The Boys

by Margot Wizansky

They called me Maggot-the-unborn-fly
and Lanny Millman shot me with a BB gun—
nothing appeased them, not Snickers bars, nothing.
They chased me around the schoolyard: you killed Jesus!

Lanny Millman shot me with a BB gun—
Billy C rubbed my tit hard and ran away,
chased me around the schoolyard: you killed Jesus
and climbed a tree, pelted me with crabapples.

Billy C rubbed my tit hard and ran away.
They wrecked the playhouse Uncle Robert built me,
climbed a tree, pelted me with crabapples.
I screamed, but my mother didn’t hear.

They wrecked the playhouse Uncle Robert built me.
Twirling in our kitchen, Mother catered to Father.
I screamed, but my mother didn’t hear—
my father due home in hat and herringbone, nice pot roast for him.
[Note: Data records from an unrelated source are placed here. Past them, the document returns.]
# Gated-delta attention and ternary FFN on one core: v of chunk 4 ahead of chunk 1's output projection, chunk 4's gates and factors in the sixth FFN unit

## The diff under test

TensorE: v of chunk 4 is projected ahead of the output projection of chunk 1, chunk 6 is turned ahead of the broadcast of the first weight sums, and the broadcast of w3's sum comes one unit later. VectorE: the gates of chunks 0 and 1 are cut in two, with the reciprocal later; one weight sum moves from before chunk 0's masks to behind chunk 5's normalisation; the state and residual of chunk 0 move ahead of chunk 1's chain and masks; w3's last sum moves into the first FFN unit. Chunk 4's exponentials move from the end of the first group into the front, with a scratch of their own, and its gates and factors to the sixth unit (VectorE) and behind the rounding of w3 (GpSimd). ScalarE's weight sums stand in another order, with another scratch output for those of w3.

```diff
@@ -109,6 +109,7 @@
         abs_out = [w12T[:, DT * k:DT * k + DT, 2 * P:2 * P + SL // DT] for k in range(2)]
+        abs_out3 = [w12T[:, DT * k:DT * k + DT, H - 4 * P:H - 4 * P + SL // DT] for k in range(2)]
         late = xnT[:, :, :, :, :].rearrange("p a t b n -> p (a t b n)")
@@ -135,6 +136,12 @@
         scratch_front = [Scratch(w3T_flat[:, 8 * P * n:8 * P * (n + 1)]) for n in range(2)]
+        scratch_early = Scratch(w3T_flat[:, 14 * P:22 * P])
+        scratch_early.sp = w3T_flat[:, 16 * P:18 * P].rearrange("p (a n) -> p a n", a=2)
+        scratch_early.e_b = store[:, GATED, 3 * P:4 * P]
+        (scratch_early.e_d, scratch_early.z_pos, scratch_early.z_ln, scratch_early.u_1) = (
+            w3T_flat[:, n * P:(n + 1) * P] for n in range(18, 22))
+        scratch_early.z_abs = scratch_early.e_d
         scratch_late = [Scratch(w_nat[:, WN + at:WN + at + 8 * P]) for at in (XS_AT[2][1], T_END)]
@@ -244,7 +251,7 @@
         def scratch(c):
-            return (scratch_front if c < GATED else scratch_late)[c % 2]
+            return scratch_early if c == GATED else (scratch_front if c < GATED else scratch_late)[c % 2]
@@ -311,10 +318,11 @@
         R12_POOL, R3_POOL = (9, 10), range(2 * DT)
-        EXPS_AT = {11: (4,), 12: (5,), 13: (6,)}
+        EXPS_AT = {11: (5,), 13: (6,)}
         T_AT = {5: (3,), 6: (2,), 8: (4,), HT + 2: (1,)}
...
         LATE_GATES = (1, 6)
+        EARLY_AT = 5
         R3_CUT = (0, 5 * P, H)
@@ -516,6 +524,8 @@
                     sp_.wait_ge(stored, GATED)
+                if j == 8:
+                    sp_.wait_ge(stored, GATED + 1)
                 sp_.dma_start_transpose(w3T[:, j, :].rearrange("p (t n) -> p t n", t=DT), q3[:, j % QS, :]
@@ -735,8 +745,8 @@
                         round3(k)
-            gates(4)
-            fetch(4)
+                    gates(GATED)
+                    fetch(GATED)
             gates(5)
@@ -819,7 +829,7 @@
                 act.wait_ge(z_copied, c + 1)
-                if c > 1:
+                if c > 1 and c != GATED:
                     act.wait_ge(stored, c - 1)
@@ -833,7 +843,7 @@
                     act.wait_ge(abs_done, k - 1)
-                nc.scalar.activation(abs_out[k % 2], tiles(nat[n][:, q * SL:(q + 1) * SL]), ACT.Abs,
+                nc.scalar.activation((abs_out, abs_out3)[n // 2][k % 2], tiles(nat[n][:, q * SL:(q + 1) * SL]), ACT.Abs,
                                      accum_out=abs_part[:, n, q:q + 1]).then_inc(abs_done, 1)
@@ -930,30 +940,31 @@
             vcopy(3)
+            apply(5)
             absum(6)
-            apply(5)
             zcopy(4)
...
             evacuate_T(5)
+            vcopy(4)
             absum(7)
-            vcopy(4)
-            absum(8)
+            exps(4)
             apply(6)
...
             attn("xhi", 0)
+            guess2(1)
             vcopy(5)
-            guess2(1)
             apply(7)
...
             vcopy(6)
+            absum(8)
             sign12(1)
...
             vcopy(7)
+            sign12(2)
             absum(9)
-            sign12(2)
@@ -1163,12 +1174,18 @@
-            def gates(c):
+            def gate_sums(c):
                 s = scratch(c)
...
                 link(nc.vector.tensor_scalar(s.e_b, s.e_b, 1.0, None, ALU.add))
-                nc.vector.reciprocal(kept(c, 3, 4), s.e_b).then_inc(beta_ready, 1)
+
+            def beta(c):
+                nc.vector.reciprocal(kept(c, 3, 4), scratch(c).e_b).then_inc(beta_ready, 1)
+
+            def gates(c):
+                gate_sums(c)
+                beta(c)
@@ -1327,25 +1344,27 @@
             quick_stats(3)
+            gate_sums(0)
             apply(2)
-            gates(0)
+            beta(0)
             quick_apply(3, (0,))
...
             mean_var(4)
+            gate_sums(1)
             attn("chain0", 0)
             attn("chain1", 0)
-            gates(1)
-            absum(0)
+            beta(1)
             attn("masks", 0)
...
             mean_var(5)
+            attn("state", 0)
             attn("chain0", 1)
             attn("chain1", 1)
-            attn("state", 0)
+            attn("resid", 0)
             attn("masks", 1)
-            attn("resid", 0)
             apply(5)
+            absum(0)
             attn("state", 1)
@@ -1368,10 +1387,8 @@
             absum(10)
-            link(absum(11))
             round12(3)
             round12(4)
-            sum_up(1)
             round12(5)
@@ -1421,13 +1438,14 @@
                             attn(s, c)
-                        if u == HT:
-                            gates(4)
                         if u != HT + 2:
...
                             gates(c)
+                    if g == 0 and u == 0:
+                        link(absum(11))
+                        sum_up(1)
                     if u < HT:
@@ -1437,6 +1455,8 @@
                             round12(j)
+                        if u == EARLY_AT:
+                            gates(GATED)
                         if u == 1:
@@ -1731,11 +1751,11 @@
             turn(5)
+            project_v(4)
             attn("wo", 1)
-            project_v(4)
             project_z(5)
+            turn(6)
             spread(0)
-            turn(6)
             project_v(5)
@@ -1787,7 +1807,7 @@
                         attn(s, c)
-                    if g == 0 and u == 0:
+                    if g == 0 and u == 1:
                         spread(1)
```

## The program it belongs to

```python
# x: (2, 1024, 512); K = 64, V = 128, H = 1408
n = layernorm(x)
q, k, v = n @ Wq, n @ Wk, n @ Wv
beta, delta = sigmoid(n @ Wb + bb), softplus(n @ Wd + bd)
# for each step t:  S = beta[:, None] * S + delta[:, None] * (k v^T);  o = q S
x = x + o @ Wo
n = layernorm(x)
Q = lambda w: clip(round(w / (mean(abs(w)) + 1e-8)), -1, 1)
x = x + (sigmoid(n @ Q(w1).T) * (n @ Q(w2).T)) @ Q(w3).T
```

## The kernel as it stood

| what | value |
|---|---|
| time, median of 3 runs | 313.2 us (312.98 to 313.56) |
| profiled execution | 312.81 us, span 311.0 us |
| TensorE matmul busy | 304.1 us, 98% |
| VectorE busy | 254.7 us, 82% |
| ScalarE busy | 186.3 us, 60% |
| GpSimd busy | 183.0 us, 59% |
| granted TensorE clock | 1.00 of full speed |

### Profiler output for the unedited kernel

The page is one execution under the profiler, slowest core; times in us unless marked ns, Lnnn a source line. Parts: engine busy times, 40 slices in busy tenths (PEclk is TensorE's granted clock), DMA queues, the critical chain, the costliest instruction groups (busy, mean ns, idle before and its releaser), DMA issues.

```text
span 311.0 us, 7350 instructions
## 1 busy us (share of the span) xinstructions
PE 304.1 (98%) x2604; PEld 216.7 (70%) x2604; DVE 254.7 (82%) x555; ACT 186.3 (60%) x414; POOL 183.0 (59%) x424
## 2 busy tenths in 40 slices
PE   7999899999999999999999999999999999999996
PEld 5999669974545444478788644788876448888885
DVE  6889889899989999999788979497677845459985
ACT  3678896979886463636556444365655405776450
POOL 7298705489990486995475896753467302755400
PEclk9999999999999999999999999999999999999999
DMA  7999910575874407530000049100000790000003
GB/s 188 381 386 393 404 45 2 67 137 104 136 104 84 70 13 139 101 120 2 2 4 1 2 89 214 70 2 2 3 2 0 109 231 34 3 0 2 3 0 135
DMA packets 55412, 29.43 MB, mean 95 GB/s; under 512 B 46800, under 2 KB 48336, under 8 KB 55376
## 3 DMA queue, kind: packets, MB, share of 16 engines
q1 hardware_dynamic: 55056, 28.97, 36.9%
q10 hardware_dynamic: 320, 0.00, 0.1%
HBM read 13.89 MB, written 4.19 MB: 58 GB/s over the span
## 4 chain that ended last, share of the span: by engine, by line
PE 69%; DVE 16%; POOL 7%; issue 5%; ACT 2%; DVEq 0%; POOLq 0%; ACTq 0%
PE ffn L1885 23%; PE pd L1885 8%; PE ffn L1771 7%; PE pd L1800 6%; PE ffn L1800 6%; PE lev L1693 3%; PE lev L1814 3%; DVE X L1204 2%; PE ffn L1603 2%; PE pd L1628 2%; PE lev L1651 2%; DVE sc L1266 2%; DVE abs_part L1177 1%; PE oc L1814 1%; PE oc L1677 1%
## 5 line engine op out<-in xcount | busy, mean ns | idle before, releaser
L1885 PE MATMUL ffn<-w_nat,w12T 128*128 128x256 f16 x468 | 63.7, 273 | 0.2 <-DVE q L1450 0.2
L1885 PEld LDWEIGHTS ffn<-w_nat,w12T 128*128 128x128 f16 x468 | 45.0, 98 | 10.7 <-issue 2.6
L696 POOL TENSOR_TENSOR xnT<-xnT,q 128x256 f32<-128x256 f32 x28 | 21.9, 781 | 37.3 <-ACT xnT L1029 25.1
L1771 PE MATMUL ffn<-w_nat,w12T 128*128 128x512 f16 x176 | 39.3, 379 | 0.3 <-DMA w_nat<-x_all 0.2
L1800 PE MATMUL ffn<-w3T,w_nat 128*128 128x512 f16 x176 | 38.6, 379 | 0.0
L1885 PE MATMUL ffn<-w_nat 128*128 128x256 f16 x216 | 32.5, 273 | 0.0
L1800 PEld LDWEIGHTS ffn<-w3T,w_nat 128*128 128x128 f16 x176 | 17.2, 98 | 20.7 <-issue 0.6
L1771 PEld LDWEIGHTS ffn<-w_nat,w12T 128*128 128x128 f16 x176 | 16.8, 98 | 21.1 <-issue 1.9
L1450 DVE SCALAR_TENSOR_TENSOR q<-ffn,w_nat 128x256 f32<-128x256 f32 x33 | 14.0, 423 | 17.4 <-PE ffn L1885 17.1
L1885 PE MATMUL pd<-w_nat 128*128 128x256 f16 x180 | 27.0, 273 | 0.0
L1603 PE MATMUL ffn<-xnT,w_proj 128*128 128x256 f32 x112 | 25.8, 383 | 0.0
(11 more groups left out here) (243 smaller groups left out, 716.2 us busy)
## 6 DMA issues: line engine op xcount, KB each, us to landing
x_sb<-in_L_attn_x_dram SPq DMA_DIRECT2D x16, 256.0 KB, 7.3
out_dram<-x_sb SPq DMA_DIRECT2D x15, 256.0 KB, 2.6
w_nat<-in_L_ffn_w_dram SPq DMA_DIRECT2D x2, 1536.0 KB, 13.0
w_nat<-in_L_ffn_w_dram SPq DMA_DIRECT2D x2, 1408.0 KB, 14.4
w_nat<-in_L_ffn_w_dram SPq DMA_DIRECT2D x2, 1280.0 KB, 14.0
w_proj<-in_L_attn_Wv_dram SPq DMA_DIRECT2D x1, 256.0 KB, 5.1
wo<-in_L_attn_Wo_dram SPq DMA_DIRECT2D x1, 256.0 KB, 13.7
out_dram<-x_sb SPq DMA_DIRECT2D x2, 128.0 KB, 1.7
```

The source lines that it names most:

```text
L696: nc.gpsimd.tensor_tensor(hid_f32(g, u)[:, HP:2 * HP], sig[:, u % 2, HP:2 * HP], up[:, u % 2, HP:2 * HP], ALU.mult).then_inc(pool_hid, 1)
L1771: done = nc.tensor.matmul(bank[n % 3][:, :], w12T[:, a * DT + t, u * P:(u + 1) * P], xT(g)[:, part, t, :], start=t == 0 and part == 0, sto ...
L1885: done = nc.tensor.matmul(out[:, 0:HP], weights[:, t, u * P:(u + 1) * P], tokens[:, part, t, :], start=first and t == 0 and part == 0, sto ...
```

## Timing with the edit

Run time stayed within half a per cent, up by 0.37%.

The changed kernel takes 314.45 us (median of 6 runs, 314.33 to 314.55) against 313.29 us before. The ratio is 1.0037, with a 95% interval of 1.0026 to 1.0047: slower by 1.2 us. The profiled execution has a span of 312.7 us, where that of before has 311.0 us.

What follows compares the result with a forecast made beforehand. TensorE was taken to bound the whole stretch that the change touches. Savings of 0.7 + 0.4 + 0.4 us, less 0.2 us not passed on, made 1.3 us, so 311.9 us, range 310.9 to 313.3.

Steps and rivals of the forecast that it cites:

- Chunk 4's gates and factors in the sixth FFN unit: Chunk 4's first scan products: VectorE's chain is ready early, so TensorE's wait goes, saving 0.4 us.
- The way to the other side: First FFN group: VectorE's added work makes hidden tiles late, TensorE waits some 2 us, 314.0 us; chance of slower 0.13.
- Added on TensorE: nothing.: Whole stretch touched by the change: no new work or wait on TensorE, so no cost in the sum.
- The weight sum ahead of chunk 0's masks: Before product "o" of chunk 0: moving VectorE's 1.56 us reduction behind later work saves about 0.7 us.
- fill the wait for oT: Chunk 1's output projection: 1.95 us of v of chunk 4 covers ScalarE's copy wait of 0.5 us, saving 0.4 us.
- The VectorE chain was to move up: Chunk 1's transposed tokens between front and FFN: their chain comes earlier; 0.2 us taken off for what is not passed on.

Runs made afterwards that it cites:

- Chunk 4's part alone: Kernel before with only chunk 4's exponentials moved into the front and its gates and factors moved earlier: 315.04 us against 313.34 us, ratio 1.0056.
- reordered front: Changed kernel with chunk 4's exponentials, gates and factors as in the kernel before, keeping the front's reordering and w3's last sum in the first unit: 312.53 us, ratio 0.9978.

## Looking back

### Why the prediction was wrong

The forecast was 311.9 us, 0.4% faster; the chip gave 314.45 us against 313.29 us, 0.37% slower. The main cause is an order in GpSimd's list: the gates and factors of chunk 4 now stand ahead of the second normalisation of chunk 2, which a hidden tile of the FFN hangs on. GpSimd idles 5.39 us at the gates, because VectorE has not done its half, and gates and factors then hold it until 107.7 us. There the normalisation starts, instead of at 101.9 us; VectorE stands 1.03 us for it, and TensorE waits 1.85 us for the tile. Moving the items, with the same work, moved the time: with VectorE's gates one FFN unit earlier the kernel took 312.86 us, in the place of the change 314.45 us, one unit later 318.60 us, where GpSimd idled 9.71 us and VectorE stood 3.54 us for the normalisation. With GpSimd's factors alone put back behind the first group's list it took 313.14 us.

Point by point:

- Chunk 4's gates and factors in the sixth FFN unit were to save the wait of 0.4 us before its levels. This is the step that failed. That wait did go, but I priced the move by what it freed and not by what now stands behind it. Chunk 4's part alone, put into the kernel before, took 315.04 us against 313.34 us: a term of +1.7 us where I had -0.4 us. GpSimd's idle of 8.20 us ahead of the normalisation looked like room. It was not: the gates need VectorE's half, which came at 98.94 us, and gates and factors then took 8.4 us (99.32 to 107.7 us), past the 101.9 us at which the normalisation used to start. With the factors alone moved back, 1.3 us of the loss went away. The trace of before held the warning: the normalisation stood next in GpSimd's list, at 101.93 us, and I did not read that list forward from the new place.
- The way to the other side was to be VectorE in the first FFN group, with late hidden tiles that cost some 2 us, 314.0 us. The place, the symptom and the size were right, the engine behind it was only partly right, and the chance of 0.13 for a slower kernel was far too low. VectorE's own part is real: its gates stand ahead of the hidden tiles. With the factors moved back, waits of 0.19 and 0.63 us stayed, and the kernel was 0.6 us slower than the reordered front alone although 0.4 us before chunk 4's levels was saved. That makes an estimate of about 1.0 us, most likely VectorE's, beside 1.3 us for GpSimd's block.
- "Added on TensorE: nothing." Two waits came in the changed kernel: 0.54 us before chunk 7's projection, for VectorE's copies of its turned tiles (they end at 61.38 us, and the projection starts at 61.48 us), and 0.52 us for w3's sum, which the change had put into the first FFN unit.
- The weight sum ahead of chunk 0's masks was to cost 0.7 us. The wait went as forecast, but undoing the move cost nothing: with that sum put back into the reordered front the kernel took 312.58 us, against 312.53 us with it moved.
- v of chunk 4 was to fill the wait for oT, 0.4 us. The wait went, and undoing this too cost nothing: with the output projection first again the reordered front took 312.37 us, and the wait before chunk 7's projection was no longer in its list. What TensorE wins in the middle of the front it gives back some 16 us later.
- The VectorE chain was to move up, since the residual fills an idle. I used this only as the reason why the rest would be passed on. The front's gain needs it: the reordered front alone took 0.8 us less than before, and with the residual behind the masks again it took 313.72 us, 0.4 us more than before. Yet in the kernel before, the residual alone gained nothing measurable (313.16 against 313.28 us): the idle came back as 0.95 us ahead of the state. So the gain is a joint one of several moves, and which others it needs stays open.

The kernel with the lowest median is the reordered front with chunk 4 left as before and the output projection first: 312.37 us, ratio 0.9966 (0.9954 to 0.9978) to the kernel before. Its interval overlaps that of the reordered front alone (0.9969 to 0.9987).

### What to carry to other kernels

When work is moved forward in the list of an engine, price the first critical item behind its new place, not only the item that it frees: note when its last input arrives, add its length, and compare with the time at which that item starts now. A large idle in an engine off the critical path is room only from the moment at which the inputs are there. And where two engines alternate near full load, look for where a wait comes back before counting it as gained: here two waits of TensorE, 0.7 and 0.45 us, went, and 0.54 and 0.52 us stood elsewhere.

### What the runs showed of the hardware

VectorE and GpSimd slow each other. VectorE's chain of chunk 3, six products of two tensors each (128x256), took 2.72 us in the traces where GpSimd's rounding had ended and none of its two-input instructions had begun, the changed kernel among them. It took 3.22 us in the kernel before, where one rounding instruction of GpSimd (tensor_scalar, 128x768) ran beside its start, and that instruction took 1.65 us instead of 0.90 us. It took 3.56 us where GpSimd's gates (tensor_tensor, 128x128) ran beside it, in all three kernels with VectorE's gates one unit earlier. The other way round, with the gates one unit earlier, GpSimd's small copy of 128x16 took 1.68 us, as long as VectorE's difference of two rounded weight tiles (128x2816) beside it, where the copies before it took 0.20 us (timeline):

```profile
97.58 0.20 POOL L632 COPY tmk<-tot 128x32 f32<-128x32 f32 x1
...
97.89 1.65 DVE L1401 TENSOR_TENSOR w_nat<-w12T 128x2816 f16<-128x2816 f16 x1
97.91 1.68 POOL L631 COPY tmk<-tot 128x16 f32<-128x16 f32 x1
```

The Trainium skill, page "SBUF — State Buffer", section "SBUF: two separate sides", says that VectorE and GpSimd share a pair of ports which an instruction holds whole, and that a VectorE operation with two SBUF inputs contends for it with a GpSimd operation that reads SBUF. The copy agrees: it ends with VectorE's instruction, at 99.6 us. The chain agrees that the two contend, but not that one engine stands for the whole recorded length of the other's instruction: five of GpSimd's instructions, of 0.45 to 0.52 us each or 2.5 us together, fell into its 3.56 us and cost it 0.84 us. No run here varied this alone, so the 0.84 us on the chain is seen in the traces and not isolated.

Twirling in our kitchen, Mother catered to Father—
martini just right, gin and vermouth, the tiniest drop,
my father due home in hat and herringbone, nice pot roast for him,
my Mother in high heels, dab of perfume on her neck.

Martini just right, gin and vermouth, the tiniest drop.
Nothing appeased the boys, not Snickers bars, nothing.
(Mother waiting in high heels, dab of perfume on her neck.)
The boys called me Maggot-the-unborn-fly.

 

 

Margot Wizansky

Margot Wizansky

MARGOT WIZANSKY is a painter and poet, with poems in journals such as Poetry East, Lumina, Tar River Review, Quarterly West, and several anthologies, including Beyond Forgetting: Poetry and Prose about Alzheimer’s Disease and a poem in the Cancer Poetry Project’s second anthology. She also has edited two anthologies, Mercy of Tides: Poems for a Beach House (2003), and Rough Places Plain: Poems of the Mountains (2006). In 2008, she won the Writers @ Work Poetry Fellowship competition, and in 2010, the Patricia Dobler Poetry Prize, to travel and write in Ireland with the Carlow University MFA program. Margot transcribed the oral history Don’t Look Them in the Eye: Love, Life, and Jim Crow, the story of Emerson Stamps, grandson of slaves, told in his words and her poems. Her manuscript Here Comes Love! is in the final round of the National Poetry Series Open Competition.